Questa situazione di protesta e confusione è dovuta anche all’eccessivo protagonismo del Presidente del Consiglio. Ma non è da soli che si può governare la pandemia. Ci deve essere un confronto nella Conferenza Stato-Regioni e con i corpi intermedi. Procedere invece per decreti emessi a raffica trovo che sia un metodo sbagliato. In Germania la Merkel ha un rapporto dialettico con i Lander, fatto anche di confronti accesi, ma non si trova coinvolta in una polemica permanente come accade in Italia. Ecco perché si verificano episodi quali quello del Tar della Puglia e si alimentano i sospetti dell’opposizione di favorire certe regioni penalizzandone altre. Sicuramente una delle cose che andavano fatte dall’inizio della pandemia era costituire un tavolo permanente tra ministero della Salute e rappresentanti delle Regioni. In questa maniera ci sarebbe stata una corresponsabilità nella gestione dell’emergenza sanitaria e si sarebbe evitato il conflitto permanente a cui assistiamo all’uscita di ogni Dpcm.  

Il 5 novembre scorso i metalmeccanici hanno scioperato per il rinnovo del contratto nazionale raggiungendo una partecipazione media del 70%. Qualche osservatore ha criticato l’iniziativa dei sindacati dato il momento in cui ci troviamo. Lei cosa ne pensa?

Intanto direi che gli osservatori a cui lei si riferisce sono davvero pochi per il semplice fatto che la stampa ha praticamente ignorato lo sciopero. Quello che vorrei osservare è che si stanno dando tutti questi ristori alle categorie produttive mentre nell’industria ci sono contratti fermi da anni e negli ultimi dieci il potere d’acquisto dei salari è sensibilmente diminuito a fronte invece di profitti stabili o in crescita.
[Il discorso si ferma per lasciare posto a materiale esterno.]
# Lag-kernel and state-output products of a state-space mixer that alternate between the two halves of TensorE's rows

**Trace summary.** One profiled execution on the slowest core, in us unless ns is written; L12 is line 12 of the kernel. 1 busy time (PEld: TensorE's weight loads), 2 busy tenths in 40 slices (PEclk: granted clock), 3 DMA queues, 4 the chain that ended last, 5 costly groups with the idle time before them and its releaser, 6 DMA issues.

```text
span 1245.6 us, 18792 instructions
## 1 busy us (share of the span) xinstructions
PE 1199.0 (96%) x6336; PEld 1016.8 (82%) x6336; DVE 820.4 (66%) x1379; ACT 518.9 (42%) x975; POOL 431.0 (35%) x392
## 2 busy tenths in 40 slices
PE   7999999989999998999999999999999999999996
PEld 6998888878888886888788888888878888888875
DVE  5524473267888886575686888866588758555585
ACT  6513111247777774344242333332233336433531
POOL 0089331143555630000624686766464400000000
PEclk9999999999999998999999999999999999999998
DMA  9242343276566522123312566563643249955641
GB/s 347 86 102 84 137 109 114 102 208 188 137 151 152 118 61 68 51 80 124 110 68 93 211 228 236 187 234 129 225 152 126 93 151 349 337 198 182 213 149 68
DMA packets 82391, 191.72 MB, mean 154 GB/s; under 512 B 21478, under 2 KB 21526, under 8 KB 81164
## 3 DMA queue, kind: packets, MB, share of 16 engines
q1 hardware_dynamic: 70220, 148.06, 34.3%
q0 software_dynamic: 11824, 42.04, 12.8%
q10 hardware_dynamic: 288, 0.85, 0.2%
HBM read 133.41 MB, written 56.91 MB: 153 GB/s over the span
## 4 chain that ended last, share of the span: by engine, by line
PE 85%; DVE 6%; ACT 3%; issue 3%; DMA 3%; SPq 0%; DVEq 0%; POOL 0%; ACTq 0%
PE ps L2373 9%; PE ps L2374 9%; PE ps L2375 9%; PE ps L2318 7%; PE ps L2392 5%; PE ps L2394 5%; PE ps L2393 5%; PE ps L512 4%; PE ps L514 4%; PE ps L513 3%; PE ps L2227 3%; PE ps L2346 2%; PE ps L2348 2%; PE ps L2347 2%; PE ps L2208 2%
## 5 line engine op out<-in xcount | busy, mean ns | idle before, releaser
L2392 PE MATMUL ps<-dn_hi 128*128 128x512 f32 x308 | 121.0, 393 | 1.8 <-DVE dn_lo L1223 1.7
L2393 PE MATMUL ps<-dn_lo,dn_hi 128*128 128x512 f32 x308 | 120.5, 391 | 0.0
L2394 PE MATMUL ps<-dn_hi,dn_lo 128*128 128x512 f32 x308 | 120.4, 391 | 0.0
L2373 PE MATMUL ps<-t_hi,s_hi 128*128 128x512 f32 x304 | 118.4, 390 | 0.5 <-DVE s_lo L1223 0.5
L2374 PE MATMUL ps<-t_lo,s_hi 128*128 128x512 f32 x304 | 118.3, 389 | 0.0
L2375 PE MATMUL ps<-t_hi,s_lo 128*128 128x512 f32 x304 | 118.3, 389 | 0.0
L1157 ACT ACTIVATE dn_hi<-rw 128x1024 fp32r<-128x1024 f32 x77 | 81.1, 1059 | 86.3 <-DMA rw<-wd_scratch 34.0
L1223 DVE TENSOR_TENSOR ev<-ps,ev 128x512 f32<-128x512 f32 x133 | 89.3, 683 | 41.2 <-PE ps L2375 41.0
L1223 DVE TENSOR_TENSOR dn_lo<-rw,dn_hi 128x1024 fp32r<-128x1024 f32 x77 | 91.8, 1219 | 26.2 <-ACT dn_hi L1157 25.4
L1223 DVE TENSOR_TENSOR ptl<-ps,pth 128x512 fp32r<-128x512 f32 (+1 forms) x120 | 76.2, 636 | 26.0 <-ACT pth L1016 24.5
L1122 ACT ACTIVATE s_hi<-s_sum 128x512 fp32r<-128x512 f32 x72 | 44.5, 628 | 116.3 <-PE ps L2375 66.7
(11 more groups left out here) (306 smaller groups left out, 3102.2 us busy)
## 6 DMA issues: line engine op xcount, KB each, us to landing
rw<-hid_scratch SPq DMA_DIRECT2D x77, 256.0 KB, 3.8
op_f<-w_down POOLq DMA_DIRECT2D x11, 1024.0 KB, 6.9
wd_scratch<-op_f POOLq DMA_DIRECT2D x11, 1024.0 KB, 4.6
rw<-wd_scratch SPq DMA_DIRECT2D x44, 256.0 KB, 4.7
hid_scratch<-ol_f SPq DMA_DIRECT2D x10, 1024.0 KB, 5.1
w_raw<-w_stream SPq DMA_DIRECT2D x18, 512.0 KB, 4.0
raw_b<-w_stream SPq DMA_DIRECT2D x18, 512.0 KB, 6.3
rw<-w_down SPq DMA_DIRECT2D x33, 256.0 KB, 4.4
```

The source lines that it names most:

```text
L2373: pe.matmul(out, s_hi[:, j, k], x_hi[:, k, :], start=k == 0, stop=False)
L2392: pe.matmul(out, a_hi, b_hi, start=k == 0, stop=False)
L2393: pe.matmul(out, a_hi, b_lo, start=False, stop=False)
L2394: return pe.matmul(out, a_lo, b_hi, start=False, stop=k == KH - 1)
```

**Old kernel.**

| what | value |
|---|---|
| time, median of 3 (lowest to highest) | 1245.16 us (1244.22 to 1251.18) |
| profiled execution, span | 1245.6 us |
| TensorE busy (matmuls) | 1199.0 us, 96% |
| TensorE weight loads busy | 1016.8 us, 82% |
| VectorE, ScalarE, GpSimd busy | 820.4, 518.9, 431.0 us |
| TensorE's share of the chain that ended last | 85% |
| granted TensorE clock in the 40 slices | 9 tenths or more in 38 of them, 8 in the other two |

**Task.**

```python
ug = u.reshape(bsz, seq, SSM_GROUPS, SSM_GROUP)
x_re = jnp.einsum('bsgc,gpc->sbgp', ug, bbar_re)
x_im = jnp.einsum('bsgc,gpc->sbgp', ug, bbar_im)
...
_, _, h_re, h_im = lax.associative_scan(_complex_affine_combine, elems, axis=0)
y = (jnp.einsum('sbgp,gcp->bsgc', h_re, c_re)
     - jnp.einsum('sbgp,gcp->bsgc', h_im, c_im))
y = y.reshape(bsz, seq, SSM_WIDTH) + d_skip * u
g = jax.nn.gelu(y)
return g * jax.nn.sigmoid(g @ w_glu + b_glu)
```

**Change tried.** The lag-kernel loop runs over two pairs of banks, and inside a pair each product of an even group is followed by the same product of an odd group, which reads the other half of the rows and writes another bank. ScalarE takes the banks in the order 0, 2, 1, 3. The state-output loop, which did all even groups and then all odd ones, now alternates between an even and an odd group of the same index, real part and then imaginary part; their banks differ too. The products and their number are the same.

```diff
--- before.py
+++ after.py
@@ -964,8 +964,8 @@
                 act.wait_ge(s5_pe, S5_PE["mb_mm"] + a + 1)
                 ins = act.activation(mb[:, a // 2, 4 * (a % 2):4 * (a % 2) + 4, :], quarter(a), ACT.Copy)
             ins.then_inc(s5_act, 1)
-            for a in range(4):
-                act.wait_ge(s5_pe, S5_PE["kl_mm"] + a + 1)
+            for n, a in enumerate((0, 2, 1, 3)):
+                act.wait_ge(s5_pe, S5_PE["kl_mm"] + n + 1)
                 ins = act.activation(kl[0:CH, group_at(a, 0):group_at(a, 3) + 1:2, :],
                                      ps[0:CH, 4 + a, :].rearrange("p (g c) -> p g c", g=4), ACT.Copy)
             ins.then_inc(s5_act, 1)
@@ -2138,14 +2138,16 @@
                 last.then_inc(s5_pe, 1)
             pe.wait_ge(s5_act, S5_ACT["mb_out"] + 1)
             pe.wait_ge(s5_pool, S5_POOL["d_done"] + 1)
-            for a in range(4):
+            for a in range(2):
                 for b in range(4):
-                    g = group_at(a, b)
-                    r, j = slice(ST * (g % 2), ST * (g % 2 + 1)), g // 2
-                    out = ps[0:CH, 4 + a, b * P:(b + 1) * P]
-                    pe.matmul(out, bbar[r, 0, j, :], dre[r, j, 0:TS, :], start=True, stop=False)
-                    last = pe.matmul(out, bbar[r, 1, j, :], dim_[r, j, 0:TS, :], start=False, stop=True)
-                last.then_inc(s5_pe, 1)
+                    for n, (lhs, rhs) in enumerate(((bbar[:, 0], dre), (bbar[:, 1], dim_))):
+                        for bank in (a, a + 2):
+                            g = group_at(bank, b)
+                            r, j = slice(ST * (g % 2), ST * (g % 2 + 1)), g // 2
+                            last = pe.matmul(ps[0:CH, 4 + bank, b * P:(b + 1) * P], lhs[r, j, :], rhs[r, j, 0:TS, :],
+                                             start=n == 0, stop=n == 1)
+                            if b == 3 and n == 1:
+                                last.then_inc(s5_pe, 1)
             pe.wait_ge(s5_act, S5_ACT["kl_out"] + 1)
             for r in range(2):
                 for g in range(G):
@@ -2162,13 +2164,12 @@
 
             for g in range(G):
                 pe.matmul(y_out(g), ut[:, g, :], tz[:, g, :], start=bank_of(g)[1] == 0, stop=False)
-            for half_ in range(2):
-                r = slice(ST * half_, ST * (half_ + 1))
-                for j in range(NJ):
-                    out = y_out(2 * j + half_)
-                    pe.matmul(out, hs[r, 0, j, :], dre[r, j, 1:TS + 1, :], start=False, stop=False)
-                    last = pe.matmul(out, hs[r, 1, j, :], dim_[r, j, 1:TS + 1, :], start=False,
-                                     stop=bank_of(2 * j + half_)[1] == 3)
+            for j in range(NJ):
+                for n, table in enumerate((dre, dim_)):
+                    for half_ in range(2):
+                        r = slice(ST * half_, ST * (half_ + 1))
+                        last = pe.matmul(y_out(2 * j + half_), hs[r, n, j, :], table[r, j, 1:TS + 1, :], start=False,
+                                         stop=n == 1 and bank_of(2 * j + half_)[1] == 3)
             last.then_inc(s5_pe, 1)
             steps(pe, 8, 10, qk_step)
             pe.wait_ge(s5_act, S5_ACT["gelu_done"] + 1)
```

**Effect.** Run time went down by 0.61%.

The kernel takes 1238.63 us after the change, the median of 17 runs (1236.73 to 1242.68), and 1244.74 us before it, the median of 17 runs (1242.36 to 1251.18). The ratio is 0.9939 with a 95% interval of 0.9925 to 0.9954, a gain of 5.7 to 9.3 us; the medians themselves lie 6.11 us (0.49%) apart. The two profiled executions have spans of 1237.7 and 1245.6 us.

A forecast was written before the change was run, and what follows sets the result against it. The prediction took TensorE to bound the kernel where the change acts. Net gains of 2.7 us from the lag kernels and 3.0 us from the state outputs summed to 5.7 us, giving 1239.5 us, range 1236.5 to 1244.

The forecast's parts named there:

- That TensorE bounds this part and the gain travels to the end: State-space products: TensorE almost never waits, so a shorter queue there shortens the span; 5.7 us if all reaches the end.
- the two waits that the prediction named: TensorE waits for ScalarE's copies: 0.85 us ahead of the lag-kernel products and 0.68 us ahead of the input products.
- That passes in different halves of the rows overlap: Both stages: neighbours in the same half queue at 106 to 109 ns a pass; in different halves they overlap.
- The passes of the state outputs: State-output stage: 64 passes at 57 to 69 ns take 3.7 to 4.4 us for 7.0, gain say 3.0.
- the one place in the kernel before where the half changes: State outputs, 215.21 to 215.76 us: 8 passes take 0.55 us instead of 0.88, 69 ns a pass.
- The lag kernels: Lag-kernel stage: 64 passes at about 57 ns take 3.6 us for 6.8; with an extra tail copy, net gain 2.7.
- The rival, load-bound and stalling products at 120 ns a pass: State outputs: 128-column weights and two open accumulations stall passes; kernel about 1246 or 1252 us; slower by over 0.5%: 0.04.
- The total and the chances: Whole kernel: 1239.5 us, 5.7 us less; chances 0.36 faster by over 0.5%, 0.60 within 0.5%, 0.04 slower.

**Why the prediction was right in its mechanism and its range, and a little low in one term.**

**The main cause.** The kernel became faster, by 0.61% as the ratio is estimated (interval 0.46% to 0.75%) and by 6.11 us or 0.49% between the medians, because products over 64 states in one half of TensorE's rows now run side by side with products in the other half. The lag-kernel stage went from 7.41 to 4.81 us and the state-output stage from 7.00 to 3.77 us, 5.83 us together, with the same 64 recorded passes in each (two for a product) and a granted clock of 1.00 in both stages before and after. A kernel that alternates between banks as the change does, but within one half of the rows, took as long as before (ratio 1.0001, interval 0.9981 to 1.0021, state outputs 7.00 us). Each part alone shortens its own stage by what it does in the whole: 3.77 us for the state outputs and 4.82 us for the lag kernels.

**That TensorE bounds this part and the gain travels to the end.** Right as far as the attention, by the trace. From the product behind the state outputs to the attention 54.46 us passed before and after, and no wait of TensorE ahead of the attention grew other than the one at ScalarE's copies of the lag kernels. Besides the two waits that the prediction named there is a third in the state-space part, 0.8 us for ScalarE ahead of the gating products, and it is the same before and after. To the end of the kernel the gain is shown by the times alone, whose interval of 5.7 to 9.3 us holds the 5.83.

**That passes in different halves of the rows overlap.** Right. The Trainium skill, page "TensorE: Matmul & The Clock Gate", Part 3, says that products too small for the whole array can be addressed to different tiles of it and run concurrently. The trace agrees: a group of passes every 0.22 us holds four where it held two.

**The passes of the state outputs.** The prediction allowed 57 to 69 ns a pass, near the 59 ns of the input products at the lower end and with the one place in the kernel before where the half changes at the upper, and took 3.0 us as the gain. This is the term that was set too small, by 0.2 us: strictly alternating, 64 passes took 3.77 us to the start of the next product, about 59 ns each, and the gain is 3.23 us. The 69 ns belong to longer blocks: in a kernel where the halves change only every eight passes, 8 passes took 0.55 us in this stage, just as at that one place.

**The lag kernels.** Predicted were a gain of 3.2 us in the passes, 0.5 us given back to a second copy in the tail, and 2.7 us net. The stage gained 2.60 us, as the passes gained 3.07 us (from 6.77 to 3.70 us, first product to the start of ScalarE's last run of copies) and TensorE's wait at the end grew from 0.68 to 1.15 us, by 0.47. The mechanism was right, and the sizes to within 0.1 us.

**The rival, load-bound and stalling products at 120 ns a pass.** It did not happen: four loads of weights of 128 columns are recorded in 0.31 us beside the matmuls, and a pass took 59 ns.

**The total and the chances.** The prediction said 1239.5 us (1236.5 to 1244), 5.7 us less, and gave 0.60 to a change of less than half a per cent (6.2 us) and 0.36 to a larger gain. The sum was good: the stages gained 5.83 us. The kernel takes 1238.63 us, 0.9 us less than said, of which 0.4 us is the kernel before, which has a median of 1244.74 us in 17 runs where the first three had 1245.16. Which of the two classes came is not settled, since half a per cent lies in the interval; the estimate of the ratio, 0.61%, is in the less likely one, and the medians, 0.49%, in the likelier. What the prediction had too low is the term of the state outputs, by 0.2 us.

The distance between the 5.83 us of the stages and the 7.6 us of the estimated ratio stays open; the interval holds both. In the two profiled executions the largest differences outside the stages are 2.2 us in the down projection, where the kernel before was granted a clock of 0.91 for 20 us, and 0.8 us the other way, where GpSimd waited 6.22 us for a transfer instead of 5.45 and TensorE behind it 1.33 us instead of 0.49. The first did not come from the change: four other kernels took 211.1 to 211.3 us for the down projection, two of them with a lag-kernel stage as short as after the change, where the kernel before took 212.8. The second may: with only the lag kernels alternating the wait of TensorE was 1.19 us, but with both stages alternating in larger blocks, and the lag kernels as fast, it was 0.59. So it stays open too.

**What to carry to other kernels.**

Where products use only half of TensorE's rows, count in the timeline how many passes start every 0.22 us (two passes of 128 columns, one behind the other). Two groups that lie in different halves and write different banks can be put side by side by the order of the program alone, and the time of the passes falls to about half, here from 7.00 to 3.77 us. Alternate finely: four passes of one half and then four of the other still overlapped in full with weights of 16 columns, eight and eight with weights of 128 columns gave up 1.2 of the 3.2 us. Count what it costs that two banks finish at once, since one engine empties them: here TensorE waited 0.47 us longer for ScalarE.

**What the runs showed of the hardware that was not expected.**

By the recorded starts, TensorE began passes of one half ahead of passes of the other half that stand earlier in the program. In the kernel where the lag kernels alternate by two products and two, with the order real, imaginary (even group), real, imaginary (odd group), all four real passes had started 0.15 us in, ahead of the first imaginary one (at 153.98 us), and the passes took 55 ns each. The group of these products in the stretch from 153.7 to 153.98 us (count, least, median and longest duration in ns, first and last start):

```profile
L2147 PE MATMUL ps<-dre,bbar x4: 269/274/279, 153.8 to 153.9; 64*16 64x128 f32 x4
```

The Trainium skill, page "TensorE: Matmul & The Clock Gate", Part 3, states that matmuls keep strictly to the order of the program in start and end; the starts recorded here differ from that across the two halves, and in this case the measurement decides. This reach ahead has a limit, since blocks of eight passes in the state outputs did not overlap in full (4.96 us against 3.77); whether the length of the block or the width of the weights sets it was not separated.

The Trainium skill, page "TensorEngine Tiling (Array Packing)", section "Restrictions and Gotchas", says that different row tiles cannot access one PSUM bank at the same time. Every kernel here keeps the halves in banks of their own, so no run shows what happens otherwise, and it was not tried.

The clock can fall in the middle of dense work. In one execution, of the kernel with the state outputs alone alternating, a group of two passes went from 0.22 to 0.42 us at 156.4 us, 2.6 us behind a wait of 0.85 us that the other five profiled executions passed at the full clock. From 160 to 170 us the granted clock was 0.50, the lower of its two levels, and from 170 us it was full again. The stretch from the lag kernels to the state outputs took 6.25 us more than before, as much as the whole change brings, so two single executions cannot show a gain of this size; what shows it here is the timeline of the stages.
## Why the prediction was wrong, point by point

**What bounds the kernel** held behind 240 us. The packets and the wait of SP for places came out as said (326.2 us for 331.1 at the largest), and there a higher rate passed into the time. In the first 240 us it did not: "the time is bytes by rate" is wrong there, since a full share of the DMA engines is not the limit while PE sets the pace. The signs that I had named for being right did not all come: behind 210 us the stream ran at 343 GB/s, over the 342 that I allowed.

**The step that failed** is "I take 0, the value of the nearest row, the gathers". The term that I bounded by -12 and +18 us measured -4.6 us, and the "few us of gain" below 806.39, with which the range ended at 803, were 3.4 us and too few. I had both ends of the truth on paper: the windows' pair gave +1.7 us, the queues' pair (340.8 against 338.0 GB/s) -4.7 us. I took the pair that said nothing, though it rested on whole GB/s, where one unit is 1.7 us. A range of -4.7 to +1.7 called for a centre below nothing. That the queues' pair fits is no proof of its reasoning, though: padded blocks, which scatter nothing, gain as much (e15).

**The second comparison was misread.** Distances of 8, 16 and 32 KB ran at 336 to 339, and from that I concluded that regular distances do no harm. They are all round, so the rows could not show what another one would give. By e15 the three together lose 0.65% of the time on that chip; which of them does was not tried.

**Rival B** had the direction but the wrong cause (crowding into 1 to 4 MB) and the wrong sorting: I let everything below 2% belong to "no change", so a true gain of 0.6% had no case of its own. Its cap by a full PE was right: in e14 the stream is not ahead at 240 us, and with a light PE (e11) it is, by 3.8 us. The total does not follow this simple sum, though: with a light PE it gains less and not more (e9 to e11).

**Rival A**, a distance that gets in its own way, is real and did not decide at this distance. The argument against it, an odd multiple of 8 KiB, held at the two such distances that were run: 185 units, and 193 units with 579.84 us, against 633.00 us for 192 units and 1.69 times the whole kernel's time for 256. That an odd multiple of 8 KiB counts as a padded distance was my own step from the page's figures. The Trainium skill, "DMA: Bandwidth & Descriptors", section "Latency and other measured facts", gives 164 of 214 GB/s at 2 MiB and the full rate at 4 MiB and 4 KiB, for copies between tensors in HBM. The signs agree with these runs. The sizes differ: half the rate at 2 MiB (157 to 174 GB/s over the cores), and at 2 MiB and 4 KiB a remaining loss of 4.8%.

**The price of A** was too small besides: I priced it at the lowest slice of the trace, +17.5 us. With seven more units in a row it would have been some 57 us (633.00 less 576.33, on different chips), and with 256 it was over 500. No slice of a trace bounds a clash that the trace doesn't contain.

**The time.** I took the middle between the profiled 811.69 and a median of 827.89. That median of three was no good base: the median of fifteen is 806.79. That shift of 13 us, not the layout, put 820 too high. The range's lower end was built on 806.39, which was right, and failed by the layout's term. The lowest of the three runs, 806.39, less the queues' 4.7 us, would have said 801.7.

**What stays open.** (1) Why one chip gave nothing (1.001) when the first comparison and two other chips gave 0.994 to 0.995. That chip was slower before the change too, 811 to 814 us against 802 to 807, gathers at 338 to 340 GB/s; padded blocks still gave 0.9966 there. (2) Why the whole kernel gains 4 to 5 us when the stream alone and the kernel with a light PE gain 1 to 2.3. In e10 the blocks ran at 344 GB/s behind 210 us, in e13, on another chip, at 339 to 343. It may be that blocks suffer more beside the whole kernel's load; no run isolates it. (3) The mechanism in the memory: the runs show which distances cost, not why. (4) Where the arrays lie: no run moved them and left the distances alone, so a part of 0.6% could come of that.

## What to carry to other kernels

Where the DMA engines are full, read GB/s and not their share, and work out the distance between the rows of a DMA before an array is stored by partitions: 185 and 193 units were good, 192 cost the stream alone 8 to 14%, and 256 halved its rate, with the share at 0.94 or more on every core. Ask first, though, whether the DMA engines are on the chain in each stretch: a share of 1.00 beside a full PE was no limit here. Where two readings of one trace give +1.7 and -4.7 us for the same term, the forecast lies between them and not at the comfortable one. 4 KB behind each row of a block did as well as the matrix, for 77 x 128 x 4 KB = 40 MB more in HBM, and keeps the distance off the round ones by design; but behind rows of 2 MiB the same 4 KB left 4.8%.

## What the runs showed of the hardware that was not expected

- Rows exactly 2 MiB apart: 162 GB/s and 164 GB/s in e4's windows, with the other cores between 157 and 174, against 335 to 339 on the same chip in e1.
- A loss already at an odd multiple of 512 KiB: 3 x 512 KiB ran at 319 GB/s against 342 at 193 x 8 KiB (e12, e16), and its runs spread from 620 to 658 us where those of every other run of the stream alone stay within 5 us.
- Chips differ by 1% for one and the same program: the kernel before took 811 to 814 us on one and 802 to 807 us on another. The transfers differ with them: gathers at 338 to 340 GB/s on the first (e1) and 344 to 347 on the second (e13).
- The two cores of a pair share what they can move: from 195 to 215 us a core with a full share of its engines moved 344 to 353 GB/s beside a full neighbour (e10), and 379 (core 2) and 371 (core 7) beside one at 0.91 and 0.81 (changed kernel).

È chiaro che una dinamica simile porta all’impoverimento del mercato interno e alla caduta della domanda. Per questo e per altri motivi non credo siano più tempi in cui l’impresa può continuare a pensare di battere la concorrenza risparmiando sul lavoro.

Consideri poi altri tre elementi che riguardano lo sciopero del 5 novembre. Il primo: gli aumenti salariali richiesti dai sindacati sono da intendere come un risarcimento per la mancata contrattazione aziendale. Il secondo: i profitti realizzati non sono stati reinvestiti in Italia ma in altri paesi e su questa politica industriale occorrerà aprire una discussione. Il terzo elemento: ai finanziamenti pubblici per il sostegno dell’innovazione tecnologica nelle fabbriche deve conseguire una maggiore partecipazione dei rappresentanti dei lavoratori alle scelte aziendali. Non si tratta affatto di richieste massimaliste. Sono nella logica di un’economia in trasformazione. Come è nella logica delle cose che rinnovare i contratti, non solo nell’industria, sia un modo intelligente per rianimare il mercato.

Patrizio Paolinelli, fondazionebrunobuozzi.it, 9 novembre 2020.